*** Block opens ***

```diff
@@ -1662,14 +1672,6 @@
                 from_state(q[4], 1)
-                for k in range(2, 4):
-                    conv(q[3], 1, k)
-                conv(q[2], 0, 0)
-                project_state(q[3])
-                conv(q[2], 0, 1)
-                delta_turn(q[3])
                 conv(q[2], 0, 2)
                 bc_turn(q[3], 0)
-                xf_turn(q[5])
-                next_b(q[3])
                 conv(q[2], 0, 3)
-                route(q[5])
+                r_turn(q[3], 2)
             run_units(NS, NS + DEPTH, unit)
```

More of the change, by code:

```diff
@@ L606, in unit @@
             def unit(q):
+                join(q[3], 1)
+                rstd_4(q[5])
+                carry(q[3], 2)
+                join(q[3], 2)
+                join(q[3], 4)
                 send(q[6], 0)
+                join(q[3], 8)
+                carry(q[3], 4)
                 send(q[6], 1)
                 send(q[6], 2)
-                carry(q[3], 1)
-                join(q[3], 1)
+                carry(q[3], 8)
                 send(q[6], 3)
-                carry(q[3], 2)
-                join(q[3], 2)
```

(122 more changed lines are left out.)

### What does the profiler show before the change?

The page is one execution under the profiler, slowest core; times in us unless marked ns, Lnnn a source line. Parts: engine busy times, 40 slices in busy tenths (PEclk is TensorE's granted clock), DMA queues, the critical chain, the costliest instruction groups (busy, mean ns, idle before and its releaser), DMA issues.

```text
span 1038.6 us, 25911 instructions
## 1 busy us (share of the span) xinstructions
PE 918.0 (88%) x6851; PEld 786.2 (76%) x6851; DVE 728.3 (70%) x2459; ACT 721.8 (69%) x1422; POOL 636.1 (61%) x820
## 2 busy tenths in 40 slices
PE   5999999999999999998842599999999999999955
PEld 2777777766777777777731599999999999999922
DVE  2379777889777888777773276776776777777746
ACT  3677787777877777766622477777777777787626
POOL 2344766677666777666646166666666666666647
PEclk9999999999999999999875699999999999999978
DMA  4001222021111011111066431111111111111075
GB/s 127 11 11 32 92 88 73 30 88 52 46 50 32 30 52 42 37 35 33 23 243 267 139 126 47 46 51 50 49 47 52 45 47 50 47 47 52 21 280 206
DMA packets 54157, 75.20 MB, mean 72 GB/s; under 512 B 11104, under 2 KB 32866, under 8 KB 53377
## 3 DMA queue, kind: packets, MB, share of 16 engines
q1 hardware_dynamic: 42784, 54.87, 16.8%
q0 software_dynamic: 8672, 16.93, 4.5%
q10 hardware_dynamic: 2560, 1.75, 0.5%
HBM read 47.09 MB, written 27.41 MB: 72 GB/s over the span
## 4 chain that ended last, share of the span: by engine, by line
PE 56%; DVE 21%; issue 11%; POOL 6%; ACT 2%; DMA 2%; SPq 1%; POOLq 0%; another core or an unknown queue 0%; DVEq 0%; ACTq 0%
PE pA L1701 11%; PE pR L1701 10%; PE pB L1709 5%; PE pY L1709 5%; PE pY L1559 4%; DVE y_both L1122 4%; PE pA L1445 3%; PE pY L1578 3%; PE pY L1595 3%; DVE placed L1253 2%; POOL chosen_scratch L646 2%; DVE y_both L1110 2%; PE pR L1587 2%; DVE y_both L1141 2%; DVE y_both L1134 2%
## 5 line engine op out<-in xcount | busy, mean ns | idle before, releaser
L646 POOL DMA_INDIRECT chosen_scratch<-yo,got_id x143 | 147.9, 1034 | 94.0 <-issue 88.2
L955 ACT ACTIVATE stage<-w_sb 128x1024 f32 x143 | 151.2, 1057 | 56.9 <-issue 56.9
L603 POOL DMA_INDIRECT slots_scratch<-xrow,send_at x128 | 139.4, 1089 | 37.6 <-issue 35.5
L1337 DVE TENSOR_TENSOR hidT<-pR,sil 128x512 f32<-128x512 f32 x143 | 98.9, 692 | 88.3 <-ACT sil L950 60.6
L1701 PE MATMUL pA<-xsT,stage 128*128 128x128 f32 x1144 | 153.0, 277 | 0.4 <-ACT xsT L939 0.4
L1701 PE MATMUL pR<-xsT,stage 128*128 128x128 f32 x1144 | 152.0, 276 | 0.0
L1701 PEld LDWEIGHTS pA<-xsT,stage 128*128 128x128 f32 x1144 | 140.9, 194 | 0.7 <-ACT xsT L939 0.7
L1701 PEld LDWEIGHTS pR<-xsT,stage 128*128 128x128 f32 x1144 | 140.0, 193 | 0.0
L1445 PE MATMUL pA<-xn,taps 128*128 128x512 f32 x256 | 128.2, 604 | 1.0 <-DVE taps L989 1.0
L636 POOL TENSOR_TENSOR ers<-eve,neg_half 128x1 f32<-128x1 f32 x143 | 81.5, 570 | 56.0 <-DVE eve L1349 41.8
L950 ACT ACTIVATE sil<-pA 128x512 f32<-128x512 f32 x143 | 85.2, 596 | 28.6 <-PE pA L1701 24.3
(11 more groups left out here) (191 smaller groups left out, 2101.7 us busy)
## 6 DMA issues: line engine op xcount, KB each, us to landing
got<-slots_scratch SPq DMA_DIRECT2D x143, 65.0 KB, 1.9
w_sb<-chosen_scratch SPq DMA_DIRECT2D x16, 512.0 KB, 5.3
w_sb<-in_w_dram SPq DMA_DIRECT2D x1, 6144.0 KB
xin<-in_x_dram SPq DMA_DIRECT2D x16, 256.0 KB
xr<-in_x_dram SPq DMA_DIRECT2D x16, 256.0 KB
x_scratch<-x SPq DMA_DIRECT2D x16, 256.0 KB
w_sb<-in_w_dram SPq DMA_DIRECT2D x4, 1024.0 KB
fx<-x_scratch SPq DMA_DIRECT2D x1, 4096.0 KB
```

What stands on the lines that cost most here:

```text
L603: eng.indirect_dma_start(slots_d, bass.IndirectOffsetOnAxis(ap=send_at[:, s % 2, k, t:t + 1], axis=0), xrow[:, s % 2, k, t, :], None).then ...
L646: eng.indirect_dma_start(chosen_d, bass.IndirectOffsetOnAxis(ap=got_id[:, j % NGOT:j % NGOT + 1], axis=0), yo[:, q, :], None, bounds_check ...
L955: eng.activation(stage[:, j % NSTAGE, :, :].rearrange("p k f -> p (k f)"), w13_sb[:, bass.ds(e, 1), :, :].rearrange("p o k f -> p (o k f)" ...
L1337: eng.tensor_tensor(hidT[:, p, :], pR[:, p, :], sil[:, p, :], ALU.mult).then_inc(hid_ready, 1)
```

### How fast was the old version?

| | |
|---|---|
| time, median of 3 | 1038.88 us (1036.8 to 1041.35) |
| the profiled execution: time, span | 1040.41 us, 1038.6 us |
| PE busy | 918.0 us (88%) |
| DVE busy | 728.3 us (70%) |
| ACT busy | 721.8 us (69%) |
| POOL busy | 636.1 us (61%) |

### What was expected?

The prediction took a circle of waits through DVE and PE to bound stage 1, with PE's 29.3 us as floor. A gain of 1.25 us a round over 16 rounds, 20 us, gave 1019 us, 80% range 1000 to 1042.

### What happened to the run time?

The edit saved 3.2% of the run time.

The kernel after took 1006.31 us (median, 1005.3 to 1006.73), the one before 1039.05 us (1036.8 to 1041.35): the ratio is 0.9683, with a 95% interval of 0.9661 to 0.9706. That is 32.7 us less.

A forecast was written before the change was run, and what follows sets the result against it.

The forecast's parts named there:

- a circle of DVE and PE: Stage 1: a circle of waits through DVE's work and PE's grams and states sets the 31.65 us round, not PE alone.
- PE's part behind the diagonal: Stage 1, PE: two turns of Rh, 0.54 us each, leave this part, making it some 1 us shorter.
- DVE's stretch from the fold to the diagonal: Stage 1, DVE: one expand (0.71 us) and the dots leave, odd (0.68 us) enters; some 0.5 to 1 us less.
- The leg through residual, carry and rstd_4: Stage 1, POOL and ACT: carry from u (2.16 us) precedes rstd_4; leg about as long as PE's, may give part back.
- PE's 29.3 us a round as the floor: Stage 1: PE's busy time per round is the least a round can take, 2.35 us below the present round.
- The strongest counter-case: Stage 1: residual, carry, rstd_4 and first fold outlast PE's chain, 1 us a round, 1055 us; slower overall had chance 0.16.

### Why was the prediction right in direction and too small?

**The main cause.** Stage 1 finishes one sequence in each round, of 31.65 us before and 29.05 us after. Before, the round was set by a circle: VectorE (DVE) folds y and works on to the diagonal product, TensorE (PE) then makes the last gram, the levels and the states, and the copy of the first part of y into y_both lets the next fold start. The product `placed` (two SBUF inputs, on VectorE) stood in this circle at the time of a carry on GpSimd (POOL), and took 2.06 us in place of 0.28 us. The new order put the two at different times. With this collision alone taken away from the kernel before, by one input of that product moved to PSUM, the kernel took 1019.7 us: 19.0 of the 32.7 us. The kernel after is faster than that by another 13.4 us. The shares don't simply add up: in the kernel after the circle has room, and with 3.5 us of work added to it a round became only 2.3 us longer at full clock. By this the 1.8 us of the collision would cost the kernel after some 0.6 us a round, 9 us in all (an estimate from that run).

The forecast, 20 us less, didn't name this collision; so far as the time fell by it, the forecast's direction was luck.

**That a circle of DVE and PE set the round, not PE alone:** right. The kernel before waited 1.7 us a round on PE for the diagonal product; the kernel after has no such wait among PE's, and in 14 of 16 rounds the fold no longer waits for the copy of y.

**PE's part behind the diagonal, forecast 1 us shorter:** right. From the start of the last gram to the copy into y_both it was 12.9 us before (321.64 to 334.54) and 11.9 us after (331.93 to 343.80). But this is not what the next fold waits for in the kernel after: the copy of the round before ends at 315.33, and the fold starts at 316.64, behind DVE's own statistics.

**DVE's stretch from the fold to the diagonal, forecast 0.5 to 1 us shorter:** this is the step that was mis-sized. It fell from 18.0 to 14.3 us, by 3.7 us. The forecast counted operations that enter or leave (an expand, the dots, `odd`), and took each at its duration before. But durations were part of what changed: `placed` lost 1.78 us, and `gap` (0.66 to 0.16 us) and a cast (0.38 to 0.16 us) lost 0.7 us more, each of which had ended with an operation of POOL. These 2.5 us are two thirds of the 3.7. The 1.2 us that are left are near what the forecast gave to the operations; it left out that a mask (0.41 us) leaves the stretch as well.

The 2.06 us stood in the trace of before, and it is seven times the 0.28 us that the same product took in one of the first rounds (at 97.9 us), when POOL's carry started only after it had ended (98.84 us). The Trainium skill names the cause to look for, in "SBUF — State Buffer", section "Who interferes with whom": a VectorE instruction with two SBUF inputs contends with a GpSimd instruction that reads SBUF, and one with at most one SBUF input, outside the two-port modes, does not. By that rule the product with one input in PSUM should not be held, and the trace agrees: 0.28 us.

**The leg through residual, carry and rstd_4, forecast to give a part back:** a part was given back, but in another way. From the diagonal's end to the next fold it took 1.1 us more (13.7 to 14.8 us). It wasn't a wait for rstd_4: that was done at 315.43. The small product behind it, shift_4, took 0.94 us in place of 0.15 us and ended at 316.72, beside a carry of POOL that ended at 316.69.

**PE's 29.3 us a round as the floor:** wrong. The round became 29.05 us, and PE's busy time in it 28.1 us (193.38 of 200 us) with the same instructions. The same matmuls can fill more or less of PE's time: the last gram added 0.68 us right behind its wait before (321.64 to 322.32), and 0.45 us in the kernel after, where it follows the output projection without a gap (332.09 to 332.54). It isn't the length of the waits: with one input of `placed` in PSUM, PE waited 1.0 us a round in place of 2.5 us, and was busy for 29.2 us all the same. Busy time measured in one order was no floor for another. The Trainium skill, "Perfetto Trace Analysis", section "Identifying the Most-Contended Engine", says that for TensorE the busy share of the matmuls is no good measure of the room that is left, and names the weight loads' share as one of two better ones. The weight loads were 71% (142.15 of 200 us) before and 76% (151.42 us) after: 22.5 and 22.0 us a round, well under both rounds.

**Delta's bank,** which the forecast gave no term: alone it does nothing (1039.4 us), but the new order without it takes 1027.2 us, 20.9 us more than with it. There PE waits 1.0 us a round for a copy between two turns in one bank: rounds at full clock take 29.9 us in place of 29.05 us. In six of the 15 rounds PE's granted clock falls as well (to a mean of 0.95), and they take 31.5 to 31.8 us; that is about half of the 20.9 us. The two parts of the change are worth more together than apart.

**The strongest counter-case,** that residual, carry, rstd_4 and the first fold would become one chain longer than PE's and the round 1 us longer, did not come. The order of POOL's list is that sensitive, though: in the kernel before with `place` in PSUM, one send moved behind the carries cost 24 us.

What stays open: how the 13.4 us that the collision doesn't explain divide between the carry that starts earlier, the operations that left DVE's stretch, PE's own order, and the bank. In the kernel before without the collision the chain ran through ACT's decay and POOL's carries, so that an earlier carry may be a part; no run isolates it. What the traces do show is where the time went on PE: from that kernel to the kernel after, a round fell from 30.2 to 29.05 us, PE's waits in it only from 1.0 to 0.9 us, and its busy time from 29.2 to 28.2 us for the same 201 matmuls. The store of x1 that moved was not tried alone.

*** Block closes ***

Description of the task
The range runs from the line with "The prediction took" up to and including the line with "The edit saved 3.2% of the run time." in the listing above; please write out exactly those lines and nothing more.

Response below
The prediction took a circle of waits through DVE and PE to bound stage 1, with PE's 29.3 us as floor. A gain of 1.25 us a round over 16 rounds, 20 us, gave 1019 us, 80% range 1000 to 1042.

### What happened to the run time?

The edit saved 3.2% of the run time.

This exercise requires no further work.